#### [TASK TO COMPLETE]
Below are some entries. Repeat exactly the lines from the one with "- SBUF: V, QK, QT, KTr, QW, KW" through the one with "- Host: two Internal DRAM tensors.", and only those.

#### [DATASET EXCERPTS]
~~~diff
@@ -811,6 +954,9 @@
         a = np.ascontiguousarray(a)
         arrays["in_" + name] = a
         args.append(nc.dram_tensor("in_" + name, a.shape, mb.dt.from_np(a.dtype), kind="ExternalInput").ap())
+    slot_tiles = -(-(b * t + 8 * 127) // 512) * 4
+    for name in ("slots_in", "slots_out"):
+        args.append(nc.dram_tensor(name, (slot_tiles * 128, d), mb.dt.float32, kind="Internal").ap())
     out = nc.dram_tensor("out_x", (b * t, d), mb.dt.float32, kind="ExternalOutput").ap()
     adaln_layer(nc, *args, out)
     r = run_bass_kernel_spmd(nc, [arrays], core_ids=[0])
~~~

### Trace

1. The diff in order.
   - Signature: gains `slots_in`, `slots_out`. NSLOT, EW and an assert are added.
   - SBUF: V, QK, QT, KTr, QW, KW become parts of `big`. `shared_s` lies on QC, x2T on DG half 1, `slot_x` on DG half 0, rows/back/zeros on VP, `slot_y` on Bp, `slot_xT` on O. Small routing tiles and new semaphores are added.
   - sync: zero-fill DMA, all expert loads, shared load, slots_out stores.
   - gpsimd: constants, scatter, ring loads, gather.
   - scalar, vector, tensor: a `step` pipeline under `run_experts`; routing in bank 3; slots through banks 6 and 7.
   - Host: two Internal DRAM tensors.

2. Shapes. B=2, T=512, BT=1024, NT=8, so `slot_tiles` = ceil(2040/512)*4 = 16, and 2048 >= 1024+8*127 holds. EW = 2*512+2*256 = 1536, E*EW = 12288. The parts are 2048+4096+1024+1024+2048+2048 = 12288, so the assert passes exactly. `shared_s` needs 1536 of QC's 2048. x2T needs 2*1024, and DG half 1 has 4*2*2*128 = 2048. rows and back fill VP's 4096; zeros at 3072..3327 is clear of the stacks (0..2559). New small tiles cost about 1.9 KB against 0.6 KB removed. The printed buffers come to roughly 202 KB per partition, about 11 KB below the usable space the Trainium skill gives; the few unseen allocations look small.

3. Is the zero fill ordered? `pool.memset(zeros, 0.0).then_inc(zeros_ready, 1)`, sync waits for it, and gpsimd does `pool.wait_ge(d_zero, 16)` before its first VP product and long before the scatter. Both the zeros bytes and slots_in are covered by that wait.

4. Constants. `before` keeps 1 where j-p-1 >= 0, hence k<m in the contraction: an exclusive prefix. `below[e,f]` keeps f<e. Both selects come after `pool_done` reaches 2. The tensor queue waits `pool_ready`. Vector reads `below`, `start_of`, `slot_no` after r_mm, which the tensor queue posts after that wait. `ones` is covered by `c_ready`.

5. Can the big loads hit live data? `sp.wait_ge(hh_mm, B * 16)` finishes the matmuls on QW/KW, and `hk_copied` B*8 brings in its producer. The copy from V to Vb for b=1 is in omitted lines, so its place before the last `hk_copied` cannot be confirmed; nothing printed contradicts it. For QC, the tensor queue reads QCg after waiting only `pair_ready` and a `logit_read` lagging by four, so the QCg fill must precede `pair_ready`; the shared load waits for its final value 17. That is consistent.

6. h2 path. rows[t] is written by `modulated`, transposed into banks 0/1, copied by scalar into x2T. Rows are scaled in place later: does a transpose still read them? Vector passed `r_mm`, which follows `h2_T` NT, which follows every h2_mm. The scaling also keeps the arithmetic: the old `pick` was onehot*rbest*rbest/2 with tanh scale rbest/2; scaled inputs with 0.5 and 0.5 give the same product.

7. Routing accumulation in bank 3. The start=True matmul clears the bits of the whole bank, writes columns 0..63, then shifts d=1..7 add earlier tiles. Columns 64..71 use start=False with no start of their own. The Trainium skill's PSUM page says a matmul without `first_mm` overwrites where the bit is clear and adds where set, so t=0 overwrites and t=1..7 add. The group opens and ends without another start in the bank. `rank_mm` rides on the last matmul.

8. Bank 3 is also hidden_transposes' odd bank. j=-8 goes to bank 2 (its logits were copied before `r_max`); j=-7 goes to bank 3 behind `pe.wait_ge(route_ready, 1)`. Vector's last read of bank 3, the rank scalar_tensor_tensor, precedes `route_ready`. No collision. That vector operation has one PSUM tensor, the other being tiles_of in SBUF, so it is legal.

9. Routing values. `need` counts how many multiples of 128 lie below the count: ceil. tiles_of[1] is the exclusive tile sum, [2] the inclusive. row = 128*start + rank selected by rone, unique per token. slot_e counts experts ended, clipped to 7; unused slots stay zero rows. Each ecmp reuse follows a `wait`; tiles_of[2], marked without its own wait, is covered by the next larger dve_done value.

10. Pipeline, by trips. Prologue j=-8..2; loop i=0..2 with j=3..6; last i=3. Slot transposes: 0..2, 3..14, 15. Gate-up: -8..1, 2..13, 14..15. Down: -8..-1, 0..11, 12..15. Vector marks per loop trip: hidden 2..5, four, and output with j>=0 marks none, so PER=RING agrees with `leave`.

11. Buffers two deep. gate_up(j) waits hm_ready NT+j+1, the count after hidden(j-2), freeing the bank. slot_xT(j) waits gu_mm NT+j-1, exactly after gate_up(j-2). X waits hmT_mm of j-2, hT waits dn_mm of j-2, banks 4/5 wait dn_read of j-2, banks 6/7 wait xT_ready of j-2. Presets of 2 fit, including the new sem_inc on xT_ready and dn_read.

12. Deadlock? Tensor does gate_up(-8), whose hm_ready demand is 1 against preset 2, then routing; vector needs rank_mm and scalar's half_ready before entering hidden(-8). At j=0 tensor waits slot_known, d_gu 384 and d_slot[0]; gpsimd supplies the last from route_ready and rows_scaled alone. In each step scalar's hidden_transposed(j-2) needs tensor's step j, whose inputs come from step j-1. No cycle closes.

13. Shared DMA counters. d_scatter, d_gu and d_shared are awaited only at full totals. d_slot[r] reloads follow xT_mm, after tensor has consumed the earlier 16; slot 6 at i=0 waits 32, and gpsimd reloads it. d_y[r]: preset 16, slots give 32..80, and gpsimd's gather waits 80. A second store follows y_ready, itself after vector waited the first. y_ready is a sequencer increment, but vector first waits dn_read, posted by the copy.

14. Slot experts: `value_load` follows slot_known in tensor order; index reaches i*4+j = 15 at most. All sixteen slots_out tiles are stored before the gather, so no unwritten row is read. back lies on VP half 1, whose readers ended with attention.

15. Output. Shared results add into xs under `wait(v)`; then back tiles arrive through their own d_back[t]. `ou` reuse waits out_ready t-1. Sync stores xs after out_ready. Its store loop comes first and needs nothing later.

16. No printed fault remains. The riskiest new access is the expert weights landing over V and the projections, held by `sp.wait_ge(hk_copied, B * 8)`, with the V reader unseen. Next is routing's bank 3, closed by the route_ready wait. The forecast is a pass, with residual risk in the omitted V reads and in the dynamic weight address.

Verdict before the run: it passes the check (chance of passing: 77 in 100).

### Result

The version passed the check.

---

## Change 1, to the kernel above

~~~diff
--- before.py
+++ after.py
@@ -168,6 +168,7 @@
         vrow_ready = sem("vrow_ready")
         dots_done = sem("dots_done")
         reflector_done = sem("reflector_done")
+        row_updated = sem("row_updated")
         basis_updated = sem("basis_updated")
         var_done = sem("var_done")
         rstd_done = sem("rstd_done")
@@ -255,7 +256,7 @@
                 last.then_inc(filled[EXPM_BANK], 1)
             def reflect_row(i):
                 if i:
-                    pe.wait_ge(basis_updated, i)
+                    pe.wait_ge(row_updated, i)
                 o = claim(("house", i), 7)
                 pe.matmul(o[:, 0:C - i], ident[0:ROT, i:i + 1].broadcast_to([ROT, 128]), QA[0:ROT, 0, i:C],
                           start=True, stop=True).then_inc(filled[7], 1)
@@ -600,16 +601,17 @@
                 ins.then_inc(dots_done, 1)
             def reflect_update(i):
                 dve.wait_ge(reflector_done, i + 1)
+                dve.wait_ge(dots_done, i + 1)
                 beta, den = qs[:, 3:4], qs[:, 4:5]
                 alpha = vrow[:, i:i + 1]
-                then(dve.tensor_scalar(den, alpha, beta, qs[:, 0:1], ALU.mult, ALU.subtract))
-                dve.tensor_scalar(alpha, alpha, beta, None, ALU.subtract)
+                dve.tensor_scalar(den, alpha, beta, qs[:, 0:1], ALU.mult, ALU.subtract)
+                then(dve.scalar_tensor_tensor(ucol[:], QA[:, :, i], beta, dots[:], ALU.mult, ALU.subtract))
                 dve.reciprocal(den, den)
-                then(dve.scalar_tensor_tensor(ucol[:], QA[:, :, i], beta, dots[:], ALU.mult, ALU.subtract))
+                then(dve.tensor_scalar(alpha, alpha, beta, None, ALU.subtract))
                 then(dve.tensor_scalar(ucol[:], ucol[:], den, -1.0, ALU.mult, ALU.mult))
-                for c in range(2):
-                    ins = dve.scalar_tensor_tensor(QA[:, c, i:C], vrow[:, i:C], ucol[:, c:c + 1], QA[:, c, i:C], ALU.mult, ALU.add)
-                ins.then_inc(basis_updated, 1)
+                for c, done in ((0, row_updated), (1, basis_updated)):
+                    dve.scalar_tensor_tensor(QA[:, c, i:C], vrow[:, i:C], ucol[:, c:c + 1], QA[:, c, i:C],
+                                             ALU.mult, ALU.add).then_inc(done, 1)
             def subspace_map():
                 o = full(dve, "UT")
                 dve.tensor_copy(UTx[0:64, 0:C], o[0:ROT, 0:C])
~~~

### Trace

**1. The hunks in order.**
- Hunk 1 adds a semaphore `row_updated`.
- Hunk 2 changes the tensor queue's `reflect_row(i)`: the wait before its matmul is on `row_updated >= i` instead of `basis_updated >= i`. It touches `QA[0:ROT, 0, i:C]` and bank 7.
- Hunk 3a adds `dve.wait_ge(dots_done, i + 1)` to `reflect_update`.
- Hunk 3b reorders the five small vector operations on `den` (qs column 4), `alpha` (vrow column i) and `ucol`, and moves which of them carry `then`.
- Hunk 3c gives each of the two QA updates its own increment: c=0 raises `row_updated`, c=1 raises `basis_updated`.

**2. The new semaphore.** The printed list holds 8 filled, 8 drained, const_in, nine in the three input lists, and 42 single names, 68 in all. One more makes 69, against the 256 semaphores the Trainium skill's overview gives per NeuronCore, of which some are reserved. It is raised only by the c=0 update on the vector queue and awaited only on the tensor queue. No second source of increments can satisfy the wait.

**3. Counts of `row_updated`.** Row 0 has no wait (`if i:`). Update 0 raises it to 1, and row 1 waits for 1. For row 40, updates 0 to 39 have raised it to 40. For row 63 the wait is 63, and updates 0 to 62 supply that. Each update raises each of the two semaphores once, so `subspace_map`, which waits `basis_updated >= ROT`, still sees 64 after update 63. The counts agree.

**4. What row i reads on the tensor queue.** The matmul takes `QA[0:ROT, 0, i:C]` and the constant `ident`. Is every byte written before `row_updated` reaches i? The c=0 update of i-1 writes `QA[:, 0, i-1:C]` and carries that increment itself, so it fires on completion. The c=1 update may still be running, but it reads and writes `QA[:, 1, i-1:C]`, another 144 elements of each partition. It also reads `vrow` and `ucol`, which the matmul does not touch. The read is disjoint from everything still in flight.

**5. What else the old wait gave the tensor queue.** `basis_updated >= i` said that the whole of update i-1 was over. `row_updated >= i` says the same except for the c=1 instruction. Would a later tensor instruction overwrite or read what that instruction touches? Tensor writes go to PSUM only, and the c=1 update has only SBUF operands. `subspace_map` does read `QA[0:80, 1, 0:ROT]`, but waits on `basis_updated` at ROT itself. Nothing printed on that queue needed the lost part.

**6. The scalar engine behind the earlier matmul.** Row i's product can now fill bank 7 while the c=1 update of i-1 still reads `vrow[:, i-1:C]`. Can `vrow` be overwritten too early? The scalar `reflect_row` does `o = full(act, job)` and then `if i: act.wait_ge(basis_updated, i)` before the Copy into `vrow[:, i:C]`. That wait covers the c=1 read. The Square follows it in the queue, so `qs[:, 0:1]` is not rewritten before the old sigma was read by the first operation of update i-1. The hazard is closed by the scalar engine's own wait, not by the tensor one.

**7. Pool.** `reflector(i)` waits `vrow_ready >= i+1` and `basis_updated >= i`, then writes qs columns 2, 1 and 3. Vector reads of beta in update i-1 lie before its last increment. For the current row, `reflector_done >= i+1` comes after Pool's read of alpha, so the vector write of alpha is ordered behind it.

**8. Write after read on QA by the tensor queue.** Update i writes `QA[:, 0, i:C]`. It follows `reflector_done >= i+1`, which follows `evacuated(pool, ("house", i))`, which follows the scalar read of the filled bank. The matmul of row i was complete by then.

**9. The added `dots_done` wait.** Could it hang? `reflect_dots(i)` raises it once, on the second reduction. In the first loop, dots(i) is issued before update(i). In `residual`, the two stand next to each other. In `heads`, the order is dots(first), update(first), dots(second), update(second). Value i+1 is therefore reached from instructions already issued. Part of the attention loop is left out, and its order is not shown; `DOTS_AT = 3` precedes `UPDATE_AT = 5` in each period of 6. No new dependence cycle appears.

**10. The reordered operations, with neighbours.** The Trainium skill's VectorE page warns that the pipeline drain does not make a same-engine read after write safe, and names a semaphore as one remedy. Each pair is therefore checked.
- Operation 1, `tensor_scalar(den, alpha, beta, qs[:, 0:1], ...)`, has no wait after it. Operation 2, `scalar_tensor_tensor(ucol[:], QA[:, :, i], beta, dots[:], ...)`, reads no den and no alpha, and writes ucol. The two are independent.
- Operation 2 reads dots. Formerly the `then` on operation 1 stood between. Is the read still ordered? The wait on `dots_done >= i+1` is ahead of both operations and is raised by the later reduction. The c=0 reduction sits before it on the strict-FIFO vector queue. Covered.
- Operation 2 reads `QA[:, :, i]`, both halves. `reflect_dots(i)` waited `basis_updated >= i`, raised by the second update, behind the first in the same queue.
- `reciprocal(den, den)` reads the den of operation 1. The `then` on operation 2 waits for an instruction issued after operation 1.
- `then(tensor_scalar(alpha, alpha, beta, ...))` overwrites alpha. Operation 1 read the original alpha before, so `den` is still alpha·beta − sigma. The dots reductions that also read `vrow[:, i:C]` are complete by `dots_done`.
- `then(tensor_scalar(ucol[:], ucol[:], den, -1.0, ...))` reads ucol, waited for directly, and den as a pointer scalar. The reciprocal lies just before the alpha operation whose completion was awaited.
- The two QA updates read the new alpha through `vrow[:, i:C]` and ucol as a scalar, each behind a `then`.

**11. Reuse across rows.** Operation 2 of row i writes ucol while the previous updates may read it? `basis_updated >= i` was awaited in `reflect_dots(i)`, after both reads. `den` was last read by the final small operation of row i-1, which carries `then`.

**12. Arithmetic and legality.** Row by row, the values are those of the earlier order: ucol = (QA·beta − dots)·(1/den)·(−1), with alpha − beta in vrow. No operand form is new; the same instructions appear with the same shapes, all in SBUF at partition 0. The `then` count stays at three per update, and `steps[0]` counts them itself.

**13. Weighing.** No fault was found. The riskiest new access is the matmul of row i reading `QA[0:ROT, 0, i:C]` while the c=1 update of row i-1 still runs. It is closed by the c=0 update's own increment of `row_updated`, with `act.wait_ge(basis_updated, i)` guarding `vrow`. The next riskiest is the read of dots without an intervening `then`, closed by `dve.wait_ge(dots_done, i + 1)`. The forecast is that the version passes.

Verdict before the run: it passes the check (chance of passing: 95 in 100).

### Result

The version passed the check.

--

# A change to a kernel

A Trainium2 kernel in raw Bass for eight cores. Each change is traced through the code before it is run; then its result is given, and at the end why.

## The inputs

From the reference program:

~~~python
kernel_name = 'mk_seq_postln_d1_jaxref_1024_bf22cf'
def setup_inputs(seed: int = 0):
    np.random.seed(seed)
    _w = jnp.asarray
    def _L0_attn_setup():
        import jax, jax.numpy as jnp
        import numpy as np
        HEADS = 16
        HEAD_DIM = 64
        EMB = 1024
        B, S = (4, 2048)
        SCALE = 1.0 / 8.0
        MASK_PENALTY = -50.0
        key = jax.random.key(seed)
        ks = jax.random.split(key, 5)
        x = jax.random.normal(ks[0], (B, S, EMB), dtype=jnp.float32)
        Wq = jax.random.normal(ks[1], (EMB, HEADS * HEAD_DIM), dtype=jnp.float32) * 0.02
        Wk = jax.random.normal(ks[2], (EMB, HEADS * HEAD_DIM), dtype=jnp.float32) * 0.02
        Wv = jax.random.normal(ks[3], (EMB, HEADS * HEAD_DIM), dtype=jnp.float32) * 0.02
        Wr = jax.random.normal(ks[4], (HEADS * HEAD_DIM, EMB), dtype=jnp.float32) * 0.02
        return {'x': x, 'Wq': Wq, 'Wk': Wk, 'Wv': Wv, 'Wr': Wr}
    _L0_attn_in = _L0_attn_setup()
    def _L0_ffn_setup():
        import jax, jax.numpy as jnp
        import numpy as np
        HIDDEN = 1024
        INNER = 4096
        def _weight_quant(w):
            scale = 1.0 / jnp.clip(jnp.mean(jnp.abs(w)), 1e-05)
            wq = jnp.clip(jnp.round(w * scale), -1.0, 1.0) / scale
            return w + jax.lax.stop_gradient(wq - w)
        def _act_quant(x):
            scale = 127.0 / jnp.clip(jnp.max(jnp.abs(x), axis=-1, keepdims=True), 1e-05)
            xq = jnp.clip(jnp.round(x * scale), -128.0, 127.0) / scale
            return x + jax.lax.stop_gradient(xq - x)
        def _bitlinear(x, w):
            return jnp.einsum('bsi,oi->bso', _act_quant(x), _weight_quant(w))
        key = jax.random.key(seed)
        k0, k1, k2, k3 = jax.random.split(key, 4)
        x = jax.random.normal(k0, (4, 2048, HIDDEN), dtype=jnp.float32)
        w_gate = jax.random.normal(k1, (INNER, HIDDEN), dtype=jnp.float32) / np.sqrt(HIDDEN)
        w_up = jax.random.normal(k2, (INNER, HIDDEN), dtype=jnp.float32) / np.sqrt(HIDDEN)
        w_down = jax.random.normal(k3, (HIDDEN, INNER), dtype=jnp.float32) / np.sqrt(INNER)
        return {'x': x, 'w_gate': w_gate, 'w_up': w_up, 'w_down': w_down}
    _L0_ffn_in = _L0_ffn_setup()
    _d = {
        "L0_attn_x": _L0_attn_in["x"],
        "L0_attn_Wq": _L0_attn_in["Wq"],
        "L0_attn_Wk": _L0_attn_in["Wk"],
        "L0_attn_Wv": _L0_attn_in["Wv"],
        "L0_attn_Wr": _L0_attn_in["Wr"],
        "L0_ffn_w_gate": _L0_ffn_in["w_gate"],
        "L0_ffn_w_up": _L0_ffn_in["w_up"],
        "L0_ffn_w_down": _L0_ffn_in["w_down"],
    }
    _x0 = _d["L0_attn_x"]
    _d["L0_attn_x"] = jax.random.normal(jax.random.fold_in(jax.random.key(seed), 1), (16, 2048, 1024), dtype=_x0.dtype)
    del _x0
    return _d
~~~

#### [EXERCISE RESULT]
   - SBUF: V, QK, QT, KTr, QW, KW become parts of `big`. `shared_s` lies on QC, x2T on DG half 1, `slot_x` on DG half 0, rows/back/zeros on VP, `slot_y` on Bp, `slot_xT` on O. Small routing tiles and new semaphores are added.
   - sync: zero-fill DMA, all expert loads, shared load, slots_out stores.
   - gpsimd: constants, scatter, ring loads, gather.
   - scalar, vector, tensor: a `step` pipeline under `run_experts`; routing in bank 3; slots through banks 6 and 7.
   - Host: two Internal DRAM tensors.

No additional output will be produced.